Старпом неловко поерзал в своем кресле, затем вздохнул, и его холодная официальность, казалось, отчасти улетучилась.
— Что бы еще ни обнаружил Тремэйн, Гауптман будет настаивать, что не имеет с этим ничего общего, и, будьте уверены, у них найдется бумага, чтобы «доказать» это. Максимум, что нам удастся, это прижать к ногтю хозяина «Мондрагона» и, вероятно, их суперкарго.
— Это только начало, старпом. И бумага может оказаться не такой скучной, как вы думаете.
— Послушайте, мэм, я знаю, что мы не всегда… — Лейтенант-коммандер умолк и прикусил губу. — Я хочу сказать, вы очень разозлите картель. А у них достаточно друзей в высоких сферах, чтобы сделать их неудовольствие весьма ощутимым для нас. Вы поймали груз нелегальных мехов, но стоит ли он того? На самом-то деле? — Взгляд Хонор опасно потяжелел, и он быстро продолжил. — Я не говорю, что он не был противозаконным, — видит бог, был! — и я понимаю, что вы пытаетесь сделать. Но в тот день, когда мы покинем станцию «Василиск», все вернется на круги своя. Им это как слону дробина, на потоке наличности это даже не отразится, но они запомнят вас.

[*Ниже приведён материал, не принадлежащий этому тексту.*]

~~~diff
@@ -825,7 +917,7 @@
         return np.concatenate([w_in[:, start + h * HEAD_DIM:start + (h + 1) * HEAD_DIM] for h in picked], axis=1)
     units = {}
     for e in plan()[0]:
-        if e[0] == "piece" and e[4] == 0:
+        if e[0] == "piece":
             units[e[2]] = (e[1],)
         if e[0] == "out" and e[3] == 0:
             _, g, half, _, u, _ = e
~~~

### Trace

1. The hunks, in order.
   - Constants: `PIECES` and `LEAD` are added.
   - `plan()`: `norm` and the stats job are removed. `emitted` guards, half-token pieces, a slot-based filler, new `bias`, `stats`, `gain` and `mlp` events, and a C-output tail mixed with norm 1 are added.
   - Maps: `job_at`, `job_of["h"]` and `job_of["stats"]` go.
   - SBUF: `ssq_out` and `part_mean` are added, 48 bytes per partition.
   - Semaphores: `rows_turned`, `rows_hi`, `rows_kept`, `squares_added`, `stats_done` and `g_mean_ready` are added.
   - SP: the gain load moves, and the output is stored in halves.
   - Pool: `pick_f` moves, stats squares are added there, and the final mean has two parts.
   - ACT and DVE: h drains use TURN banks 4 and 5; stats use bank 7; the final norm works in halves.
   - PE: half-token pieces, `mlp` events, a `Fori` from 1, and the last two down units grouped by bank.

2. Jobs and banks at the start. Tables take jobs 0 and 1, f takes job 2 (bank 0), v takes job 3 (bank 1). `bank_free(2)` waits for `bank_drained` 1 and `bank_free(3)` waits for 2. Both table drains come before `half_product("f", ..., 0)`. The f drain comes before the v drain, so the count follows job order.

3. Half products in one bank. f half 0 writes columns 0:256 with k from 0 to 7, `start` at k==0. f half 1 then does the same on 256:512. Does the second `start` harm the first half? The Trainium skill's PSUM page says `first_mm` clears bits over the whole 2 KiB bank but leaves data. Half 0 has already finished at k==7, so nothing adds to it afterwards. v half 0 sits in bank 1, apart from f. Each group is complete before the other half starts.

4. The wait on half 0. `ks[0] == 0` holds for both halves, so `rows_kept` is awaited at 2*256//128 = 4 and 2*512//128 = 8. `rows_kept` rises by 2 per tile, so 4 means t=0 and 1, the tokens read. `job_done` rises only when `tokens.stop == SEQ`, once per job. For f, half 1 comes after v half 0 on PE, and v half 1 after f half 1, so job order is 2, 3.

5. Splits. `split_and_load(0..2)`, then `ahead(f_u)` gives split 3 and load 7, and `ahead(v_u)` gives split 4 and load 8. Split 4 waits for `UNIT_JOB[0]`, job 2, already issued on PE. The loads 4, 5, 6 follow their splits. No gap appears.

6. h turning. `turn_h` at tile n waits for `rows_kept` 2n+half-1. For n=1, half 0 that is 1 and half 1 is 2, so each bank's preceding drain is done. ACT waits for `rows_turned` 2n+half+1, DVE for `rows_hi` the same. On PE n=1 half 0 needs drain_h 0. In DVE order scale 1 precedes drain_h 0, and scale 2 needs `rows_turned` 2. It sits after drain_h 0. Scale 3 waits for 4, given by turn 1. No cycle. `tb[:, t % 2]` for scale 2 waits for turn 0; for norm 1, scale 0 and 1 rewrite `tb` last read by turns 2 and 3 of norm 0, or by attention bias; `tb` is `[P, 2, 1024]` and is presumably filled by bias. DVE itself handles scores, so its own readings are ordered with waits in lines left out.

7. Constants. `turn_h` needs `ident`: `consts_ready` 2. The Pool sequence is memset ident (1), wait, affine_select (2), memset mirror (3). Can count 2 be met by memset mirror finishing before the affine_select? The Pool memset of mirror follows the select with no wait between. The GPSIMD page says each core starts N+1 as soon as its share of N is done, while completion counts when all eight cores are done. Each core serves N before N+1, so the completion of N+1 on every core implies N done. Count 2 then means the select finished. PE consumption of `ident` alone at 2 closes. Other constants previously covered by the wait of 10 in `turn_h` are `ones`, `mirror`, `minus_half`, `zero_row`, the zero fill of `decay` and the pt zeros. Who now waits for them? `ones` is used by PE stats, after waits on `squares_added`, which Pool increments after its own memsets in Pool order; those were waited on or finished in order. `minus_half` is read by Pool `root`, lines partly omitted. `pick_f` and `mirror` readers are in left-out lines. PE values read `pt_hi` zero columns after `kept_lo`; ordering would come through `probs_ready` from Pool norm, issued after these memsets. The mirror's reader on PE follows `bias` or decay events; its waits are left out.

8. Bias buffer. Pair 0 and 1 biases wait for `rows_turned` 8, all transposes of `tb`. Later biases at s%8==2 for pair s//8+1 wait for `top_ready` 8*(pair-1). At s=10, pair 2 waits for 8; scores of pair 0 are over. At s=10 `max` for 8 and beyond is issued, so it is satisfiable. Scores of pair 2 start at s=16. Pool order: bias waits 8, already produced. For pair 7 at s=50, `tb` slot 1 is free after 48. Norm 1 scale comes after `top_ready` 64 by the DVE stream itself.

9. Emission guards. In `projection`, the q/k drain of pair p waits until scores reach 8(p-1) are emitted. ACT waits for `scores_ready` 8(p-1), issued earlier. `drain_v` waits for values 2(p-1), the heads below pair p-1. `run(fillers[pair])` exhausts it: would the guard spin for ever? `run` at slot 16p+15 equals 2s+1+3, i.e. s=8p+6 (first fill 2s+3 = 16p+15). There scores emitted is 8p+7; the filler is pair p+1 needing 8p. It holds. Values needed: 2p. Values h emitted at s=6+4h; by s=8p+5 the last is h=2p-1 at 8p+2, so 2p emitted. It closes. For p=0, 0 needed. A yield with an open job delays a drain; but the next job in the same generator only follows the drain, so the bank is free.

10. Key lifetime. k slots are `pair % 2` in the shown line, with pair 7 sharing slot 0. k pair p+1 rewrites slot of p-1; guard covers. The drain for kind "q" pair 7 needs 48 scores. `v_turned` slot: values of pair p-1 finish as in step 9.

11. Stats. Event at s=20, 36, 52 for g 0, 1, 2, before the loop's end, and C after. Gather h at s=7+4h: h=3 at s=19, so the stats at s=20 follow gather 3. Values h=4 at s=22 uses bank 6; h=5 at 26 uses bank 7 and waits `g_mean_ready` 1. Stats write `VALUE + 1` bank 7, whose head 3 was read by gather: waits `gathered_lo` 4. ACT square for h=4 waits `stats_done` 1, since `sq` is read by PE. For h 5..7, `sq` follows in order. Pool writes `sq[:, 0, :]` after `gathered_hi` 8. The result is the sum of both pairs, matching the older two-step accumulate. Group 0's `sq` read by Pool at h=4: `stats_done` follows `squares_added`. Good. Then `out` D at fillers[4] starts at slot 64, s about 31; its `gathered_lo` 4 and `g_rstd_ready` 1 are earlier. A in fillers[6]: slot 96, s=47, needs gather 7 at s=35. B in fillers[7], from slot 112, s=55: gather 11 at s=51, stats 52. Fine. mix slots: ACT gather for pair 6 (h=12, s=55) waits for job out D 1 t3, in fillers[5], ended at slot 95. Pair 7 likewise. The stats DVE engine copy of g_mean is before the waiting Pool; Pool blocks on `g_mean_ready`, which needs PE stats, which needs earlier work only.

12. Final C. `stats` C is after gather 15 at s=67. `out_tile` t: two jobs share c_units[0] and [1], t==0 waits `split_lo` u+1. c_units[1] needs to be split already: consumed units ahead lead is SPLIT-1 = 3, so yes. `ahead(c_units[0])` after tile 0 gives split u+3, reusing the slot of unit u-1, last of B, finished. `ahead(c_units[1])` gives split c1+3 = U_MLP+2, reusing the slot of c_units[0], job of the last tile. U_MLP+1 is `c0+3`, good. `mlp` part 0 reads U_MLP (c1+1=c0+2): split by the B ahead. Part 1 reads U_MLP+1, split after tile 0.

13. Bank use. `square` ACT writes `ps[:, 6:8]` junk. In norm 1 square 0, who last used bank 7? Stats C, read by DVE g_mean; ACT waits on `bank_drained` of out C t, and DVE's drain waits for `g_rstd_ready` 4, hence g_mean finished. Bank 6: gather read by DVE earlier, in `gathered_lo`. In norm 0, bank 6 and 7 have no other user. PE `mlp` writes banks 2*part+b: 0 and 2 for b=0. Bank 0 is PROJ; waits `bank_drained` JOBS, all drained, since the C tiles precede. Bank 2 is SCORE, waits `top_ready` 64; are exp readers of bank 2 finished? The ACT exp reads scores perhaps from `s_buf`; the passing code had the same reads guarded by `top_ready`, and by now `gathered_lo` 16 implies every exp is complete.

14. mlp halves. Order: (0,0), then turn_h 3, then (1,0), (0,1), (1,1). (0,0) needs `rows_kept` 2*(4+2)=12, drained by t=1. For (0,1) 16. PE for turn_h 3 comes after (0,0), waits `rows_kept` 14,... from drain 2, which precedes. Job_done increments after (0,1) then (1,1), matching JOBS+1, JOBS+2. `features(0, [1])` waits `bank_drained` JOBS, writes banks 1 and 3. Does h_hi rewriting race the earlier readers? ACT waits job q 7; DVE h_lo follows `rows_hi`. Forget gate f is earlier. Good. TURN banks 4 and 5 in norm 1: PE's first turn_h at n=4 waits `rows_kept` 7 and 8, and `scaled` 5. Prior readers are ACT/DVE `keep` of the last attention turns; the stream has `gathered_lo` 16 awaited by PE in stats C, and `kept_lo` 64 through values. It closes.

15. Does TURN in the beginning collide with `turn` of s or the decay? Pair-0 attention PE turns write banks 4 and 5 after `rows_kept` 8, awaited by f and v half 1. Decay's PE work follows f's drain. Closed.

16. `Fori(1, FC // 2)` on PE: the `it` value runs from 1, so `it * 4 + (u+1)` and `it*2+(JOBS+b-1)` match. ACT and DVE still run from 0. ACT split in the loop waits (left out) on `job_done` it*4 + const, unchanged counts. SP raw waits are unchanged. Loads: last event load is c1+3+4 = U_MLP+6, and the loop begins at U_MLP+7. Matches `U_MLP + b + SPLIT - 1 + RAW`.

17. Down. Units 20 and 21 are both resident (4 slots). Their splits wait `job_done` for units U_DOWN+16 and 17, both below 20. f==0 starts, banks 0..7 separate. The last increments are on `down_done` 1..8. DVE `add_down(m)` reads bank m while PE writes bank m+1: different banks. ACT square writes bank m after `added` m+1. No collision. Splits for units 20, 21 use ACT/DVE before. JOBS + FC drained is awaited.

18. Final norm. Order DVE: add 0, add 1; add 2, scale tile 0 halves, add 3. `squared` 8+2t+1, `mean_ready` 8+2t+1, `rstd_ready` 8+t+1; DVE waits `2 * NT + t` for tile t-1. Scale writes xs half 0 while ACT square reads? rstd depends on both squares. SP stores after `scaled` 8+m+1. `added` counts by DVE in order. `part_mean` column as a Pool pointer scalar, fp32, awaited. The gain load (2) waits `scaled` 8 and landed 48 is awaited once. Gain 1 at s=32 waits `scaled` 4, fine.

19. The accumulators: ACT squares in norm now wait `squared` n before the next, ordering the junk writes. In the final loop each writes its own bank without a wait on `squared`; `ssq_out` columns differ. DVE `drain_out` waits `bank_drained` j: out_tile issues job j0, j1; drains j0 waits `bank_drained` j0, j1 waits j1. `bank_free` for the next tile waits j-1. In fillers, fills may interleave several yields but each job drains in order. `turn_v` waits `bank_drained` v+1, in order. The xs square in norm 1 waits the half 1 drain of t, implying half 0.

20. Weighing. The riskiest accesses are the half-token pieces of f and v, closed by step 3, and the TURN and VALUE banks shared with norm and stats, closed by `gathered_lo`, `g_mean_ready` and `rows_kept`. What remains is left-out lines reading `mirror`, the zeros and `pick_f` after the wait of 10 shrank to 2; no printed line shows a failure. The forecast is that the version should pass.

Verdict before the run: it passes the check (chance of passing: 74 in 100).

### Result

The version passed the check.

— Я искренне на это надеюсь, капитан, — ледяным тоном ответила Хонор, и МакКеон встревоженно уставился на нее. Впервые за очень долгое время он беспокоился за капитана, потому что это был его капитан, но стальной взгляд ее темных глаз остался непоколебим.

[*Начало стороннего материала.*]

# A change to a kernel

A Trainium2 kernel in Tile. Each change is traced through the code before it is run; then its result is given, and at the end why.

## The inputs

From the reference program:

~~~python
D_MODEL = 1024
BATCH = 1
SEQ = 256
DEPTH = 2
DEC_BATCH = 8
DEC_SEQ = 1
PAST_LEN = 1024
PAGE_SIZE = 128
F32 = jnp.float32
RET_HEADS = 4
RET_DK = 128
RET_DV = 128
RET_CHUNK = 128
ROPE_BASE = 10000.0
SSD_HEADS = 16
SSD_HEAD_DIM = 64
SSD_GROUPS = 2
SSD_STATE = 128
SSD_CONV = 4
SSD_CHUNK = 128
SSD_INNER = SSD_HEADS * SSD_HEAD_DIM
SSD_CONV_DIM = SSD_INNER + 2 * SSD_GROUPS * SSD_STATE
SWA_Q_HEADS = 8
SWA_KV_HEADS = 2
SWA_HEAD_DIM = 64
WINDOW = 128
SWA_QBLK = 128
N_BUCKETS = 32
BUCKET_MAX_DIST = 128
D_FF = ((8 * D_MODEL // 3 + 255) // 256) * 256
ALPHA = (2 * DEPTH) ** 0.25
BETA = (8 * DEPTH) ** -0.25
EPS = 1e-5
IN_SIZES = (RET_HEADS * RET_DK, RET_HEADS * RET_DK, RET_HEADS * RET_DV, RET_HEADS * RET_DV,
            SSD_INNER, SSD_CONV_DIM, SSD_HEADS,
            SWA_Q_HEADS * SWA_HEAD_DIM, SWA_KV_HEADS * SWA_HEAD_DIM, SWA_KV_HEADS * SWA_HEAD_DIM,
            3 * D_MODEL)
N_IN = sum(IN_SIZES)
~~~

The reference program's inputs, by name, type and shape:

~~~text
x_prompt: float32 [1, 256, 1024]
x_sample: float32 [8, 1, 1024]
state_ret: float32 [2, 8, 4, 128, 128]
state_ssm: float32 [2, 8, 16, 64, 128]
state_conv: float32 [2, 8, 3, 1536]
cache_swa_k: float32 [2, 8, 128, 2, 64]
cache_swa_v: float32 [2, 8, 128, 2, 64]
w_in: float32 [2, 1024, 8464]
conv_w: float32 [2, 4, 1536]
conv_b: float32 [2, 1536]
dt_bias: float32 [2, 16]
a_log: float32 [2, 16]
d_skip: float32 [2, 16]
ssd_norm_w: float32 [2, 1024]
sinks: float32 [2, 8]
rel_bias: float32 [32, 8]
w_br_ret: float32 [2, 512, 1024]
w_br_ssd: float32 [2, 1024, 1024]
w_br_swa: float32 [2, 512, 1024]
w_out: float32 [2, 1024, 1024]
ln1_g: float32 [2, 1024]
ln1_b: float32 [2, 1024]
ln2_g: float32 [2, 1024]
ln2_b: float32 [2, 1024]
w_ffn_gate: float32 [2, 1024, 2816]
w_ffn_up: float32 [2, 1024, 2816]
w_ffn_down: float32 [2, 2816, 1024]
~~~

— Но вы собираетесь поставить под угрозу всю свою карьеру из-за мелочи, которая не играет никакой роли! — возразил он. — Капитан, такие вещи…
— …нам полагается пресекать.
Ее голос кинжалом перерезал его реплику, и он вздрогнул, заметив нечто похожее на боль за сверкавшей в ее глазах яростью. Боль и что-то еще. Может, презрение, и это глубоко ранило его.
— Коммандер МакКеон, — продолжала она все тем же холодным тоном, — выполнение моего долга не зависит от того, как другие выполняют или не выполняют свой. Также мне нет дела, какие именно преступники нарушают закон в мою вахту. Мы окажем максимальную поддержку энсину Тремэйну. Вдобавок я хочу, чтобы всем остальным судам — всем остальным судам, капитан! — зафрахтованным картелем Гауптмана, впредь уделялось дополнительное внимание. Понятно?
— Понятно, мэм, — отозвался МакКеон несчастным голосом. — Я только…
— Я ценю вашу заботу, старпом, — резко сказала она, — но «Бесстрашный» будет выполнять свои обязанности. Все свои обязанности.
— Да, мэм.
— Благодарю вас. Вы свободны, коммандер.
Он поднялся и покинул ее каюту, смущенный и встревоженный, и бремя странного, глубоко личного стыда не отпускало его.